How to backup Cassandra database ? 14348 Ratings
Updated: Dec 24, 2020
Apache Cassandra supports two kinds of backup strategies.
A snapshot is a copy of a table’s SSTable files at a given time, created via hard links. The DDL to create the table is stored as well. Snapshots may be created by a user or created automatically. The setting (snapshot_before_compaction) in cassandra.yaml determines if snapshots are created before each compaction. By default snapshot_before_compaction is set to false. Snapshots may be created automatically before keyspace truncation or dropping of a table by setting auto_snapshot to true (default) in cassandra.yaml. Truncates could be delayed due to the auto snapshots and another setting in cassandra.yaml determines how long the coordinator should wait for truncates to complete. By default Cassandra waits 60 seconds for auto snapshots to complete.
An incremental backup is a copy of a table’s SSTable files created by a hard link when memtables are flushed to disk as SSTables. Typically incremental backups are paired with snapshots to reduce the backup time as well as reduce disk space.
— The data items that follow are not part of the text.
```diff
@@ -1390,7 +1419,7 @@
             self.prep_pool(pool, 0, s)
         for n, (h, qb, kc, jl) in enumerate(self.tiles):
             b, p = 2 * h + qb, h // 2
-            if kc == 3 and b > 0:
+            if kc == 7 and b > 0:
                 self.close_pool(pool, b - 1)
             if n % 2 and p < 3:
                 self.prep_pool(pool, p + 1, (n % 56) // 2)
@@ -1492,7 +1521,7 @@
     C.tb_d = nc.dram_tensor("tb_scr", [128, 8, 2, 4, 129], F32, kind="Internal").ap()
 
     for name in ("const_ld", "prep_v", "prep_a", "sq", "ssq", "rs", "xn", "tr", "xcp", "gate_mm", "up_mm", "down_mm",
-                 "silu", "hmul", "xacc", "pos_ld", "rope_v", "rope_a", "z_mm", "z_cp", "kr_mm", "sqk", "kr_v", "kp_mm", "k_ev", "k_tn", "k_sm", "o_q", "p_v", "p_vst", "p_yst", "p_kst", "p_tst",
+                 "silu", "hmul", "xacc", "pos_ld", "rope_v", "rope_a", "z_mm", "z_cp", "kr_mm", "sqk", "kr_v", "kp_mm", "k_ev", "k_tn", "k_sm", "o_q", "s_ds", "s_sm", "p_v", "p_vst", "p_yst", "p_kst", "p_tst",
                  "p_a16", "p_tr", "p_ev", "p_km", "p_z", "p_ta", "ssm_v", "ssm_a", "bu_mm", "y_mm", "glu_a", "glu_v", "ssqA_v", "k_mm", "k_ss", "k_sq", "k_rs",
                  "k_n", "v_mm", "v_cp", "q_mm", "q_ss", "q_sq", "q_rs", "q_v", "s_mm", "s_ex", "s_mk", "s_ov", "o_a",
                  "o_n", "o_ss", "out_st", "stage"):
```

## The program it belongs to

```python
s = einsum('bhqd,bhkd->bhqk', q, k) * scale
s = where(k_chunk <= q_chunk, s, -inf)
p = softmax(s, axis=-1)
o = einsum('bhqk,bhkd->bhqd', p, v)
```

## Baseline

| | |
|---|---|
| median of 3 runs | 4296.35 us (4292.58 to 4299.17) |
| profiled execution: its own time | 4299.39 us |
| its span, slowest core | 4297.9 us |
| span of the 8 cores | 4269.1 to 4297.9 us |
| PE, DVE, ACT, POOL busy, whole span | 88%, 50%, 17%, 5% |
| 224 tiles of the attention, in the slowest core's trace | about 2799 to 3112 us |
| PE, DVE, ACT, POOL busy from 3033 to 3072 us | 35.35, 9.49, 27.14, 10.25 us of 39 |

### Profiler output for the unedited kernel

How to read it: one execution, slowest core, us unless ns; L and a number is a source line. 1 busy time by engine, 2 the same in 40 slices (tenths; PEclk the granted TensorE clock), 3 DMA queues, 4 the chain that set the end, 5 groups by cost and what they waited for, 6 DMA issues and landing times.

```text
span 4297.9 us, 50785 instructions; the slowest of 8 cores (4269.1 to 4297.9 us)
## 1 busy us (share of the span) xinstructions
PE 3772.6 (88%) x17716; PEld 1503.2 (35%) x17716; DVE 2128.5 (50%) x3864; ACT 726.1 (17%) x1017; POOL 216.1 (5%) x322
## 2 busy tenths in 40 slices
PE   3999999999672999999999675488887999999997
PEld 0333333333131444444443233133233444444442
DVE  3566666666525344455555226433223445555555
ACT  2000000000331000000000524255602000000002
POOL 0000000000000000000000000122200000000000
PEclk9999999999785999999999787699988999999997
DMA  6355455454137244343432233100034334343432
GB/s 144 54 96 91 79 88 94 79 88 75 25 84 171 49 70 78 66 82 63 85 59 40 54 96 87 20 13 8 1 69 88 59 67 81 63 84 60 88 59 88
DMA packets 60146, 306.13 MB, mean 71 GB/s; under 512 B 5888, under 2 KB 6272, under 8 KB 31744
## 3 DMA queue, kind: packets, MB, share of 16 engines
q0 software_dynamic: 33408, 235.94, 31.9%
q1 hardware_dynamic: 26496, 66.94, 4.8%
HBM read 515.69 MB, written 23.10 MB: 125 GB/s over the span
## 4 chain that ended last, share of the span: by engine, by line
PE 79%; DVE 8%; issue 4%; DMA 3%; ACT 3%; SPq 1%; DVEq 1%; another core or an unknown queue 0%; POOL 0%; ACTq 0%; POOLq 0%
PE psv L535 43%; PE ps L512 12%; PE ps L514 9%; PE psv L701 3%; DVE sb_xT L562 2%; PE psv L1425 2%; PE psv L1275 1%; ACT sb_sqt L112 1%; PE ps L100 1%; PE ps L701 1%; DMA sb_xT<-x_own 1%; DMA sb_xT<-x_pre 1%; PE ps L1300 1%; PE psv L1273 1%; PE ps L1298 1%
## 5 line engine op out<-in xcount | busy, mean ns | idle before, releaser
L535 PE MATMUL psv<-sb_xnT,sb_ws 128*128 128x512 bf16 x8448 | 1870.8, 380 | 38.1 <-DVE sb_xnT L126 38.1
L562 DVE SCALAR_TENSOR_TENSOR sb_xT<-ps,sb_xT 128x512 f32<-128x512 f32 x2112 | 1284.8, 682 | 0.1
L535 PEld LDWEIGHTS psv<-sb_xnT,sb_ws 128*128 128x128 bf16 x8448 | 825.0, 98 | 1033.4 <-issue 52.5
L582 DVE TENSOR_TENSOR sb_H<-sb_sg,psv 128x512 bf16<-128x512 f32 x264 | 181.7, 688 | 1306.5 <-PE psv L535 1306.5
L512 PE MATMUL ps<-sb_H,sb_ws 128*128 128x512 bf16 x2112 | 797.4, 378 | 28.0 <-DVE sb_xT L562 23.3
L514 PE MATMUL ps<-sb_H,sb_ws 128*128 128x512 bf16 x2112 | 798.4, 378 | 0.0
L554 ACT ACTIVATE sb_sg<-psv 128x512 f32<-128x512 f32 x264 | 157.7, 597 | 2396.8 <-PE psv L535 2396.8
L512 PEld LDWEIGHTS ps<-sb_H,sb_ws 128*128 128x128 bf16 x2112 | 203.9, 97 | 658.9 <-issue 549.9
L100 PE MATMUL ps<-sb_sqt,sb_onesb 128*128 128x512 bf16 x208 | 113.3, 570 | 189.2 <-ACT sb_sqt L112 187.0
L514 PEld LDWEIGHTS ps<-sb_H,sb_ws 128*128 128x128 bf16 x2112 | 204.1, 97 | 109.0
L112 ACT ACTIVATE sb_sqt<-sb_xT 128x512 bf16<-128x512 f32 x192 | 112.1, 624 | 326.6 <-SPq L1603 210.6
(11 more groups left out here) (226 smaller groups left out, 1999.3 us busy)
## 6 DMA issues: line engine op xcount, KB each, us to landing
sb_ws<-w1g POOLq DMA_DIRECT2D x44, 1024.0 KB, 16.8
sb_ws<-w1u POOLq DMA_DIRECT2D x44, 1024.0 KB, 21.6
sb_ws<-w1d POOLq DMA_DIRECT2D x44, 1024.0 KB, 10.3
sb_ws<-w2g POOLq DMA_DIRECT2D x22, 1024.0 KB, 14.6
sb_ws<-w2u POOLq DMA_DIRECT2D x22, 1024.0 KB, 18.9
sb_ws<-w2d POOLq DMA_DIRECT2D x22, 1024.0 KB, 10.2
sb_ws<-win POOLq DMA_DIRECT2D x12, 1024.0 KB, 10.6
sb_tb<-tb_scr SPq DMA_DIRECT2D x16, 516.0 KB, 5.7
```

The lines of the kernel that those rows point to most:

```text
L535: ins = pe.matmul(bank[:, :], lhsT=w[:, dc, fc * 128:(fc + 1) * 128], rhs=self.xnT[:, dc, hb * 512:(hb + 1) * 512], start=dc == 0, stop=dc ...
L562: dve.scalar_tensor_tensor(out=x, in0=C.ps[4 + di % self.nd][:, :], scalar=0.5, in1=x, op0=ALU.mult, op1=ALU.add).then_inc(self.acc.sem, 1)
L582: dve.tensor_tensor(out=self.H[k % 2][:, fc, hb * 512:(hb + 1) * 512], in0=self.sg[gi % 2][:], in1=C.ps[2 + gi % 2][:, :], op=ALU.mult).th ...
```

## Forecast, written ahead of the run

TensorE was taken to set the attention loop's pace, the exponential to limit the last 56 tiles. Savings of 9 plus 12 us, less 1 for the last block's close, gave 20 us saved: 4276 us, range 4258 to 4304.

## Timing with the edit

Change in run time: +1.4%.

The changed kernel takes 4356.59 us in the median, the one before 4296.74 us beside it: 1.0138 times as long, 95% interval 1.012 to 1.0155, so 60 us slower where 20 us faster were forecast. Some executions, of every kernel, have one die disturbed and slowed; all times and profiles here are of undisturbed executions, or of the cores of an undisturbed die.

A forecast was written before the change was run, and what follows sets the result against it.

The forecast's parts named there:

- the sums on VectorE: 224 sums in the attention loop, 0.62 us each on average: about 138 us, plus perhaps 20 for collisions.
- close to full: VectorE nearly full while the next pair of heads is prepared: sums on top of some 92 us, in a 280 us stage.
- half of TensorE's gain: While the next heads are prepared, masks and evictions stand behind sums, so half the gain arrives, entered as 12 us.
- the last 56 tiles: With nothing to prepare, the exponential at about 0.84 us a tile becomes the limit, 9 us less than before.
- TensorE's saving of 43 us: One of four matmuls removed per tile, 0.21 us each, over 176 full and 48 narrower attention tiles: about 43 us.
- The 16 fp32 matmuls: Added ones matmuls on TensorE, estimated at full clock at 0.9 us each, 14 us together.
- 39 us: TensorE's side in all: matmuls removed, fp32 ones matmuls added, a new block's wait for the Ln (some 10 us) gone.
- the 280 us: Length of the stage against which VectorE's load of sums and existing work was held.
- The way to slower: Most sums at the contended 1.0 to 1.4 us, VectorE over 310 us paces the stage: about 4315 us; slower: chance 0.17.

Incremental backups are not enabled by default and must be enabled explicitly in cassandra.yaml (with incremental_backups setting) or with the Nodetool. Once enabled, Cassandra creates a hard link to each SSTable flushed or streamed locally in a backups/ subdirectory of the keyspace data. Incremental backups of system tables are also created.
Data Directory Structure
Using the nodetool snapshot command on a node will result in a new folder being created in the ../snapshots/ folder in any live data directories on that node for any tables in the snapshot. The new folder will be named with Unix timestamp by default, but can be tagged as an option to the command. The tag is useful for organizing the snapshots.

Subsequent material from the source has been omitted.